*** Opening EXERCISE INPUT ***

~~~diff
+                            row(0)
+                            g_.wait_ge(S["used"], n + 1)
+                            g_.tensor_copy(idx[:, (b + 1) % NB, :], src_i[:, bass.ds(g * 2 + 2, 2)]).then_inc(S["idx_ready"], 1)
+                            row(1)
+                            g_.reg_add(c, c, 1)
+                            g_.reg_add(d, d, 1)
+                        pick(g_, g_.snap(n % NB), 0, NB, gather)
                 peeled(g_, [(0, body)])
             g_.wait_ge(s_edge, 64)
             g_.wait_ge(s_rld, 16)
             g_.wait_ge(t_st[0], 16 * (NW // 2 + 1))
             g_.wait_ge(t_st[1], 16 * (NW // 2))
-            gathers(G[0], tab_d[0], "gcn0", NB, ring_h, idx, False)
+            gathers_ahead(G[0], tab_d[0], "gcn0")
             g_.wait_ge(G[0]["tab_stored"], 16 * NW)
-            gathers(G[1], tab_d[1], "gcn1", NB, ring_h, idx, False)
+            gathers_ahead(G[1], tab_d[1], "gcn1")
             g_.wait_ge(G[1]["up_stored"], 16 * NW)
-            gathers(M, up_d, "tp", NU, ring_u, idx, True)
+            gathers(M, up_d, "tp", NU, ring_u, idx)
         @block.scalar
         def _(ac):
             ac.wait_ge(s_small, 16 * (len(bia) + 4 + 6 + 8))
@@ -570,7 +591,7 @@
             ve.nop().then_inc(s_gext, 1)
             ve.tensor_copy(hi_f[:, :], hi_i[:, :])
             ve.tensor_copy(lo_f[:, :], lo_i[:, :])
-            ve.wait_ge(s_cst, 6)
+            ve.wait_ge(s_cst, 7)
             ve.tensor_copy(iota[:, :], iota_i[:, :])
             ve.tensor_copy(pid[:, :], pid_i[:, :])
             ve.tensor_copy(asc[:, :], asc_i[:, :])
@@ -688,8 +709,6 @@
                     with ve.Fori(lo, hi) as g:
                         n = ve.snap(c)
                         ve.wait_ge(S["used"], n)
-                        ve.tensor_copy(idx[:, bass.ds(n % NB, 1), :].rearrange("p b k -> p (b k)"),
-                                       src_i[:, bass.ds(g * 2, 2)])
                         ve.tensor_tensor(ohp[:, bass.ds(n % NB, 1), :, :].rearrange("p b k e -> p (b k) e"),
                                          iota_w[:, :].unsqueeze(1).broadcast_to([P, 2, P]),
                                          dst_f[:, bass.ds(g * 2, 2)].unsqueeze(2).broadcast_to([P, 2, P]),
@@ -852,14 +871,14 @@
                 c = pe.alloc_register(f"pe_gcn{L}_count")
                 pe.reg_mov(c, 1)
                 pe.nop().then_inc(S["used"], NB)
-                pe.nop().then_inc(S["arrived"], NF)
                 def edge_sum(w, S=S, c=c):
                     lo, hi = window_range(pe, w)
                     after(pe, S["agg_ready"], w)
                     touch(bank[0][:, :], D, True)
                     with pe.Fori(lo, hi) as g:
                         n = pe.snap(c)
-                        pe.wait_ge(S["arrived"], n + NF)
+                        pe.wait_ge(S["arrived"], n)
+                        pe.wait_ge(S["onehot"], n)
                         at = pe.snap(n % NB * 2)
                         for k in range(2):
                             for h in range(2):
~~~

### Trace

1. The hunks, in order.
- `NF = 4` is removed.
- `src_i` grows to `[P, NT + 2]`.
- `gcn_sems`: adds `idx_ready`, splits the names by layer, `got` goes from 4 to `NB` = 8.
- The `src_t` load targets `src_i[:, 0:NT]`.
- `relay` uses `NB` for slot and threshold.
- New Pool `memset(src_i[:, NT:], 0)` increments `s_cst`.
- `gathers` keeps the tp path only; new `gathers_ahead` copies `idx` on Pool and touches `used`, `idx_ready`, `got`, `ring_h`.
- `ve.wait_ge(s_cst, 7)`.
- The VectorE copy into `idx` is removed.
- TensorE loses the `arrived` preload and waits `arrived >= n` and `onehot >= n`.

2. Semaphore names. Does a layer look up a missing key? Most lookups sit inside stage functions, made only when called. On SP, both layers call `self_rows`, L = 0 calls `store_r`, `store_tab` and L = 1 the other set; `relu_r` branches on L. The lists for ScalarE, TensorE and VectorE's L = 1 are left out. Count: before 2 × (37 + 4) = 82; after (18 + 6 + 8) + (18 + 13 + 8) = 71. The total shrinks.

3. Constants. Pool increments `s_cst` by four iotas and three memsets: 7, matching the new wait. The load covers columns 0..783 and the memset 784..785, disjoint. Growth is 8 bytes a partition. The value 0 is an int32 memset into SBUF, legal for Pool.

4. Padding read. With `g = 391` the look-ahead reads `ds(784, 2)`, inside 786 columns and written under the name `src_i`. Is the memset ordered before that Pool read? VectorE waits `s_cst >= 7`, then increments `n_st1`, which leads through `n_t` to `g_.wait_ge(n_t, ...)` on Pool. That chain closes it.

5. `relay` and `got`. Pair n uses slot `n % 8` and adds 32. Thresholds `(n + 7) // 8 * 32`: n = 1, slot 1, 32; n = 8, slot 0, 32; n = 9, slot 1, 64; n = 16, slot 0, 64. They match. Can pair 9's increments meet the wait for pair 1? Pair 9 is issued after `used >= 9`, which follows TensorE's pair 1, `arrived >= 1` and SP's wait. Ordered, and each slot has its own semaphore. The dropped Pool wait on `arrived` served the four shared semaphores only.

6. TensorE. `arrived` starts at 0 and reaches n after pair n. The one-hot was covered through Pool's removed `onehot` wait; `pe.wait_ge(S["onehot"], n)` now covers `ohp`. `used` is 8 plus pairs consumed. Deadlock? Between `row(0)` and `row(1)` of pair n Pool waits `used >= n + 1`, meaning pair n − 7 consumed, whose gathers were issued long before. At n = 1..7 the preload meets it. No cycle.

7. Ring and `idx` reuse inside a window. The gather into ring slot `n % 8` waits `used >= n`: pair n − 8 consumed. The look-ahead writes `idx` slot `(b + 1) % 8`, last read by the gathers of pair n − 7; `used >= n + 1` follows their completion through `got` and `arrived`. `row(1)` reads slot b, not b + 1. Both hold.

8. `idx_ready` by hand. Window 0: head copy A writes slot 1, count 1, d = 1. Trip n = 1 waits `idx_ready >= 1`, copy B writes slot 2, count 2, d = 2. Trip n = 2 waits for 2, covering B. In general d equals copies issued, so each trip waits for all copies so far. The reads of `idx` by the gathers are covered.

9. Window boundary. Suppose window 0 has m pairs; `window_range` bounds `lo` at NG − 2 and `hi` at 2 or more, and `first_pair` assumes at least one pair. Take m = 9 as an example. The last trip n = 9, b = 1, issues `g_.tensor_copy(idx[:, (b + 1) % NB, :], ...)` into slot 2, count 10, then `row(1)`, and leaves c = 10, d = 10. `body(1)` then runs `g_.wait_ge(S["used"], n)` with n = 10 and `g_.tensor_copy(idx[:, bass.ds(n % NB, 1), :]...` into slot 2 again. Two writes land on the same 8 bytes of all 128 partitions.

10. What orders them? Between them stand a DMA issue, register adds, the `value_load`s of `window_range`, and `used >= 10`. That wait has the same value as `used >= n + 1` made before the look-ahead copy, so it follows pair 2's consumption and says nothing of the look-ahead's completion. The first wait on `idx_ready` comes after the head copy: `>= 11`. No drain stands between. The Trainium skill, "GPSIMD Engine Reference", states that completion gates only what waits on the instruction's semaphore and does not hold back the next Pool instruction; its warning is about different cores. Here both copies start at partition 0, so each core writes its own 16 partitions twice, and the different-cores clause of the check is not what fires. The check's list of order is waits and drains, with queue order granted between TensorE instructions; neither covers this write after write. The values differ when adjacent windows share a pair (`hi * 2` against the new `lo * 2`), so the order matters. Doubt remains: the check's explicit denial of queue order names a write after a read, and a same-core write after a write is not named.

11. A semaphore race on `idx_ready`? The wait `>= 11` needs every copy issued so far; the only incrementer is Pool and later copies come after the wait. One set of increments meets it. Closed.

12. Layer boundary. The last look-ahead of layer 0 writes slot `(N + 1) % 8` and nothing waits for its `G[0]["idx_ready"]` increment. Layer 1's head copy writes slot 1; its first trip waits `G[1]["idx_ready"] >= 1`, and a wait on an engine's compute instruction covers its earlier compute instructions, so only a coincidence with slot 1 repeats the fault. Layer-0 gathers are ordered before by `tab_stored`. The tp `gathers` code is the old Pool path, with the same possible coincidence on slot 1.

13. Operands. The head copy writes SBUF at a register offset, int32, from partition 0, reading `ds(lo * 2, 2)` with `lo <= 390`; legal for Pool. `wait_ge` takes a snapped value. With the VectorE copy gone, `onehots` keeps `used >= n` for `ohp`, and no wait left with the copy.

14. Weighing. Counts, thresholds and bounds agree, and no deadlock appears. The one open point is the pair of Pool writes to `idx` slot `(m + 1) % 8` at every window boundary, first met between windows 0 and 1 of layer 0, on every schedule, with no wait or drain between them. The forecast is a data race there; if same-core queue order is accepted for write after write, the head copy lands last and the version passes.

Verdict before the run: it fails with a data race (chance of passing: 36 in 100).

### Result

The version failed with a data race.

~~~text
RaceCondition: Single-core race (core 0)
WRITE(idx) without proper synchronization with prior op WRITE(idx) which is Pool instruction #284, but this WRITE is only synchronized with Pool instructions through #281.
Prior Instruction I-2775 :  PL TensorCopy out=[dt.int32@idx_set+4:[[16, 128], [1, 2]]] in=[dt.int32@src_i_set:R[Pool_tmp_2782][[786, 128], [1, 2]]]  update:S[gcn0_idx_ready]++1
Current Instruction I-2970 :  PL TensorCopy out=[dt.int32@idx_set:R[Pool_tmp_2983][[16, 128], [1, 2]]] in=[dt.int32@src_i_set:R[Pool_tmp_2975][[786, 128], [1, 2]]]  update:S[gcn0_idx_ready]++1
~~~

*** Closing EXERCISE INPUT ***

→ **INSTRUCTIONS TO FOLLOW**
The expected output is the run of lines from the one holding "Verdict before the" to the last line of the entries above, each reproduced character for character.

→ **TASK SOLUTION**
Verdict before the run: it fails with a data race (chance of passing: 36 in 100).

### Result

The version failed with a data race.

~~~text
RaceCondition: Single-core race (core 0)
WRITE(idx) without proper synchronization with prior op WRITE(idx) which is Pool instruction #284, but this WRITE is only synchronized with Pool instructions through #281.
Prior Instruction I-2775 :  PL TensorCopy out=[dt.int32@idx_set+4:[[16, 128], [1, 2]]] in=[dt.int32@src_i_set:R[Pool_tmp_2782][[786, 128], [1, 2]]]  update:S[gcn0_idx_ready]++1
Current Instruction I-2970 :  PL TensorCopy out=[dt.int32@idx_set:R[Pool_tmp_2983][[16, 128], [1, 2]]] in=[dt.int32@src_i_set:R[Pool_tmp_2975][[786, 128], [1, 2]]]  update:S[gcn0_idx_ready]++1
~~~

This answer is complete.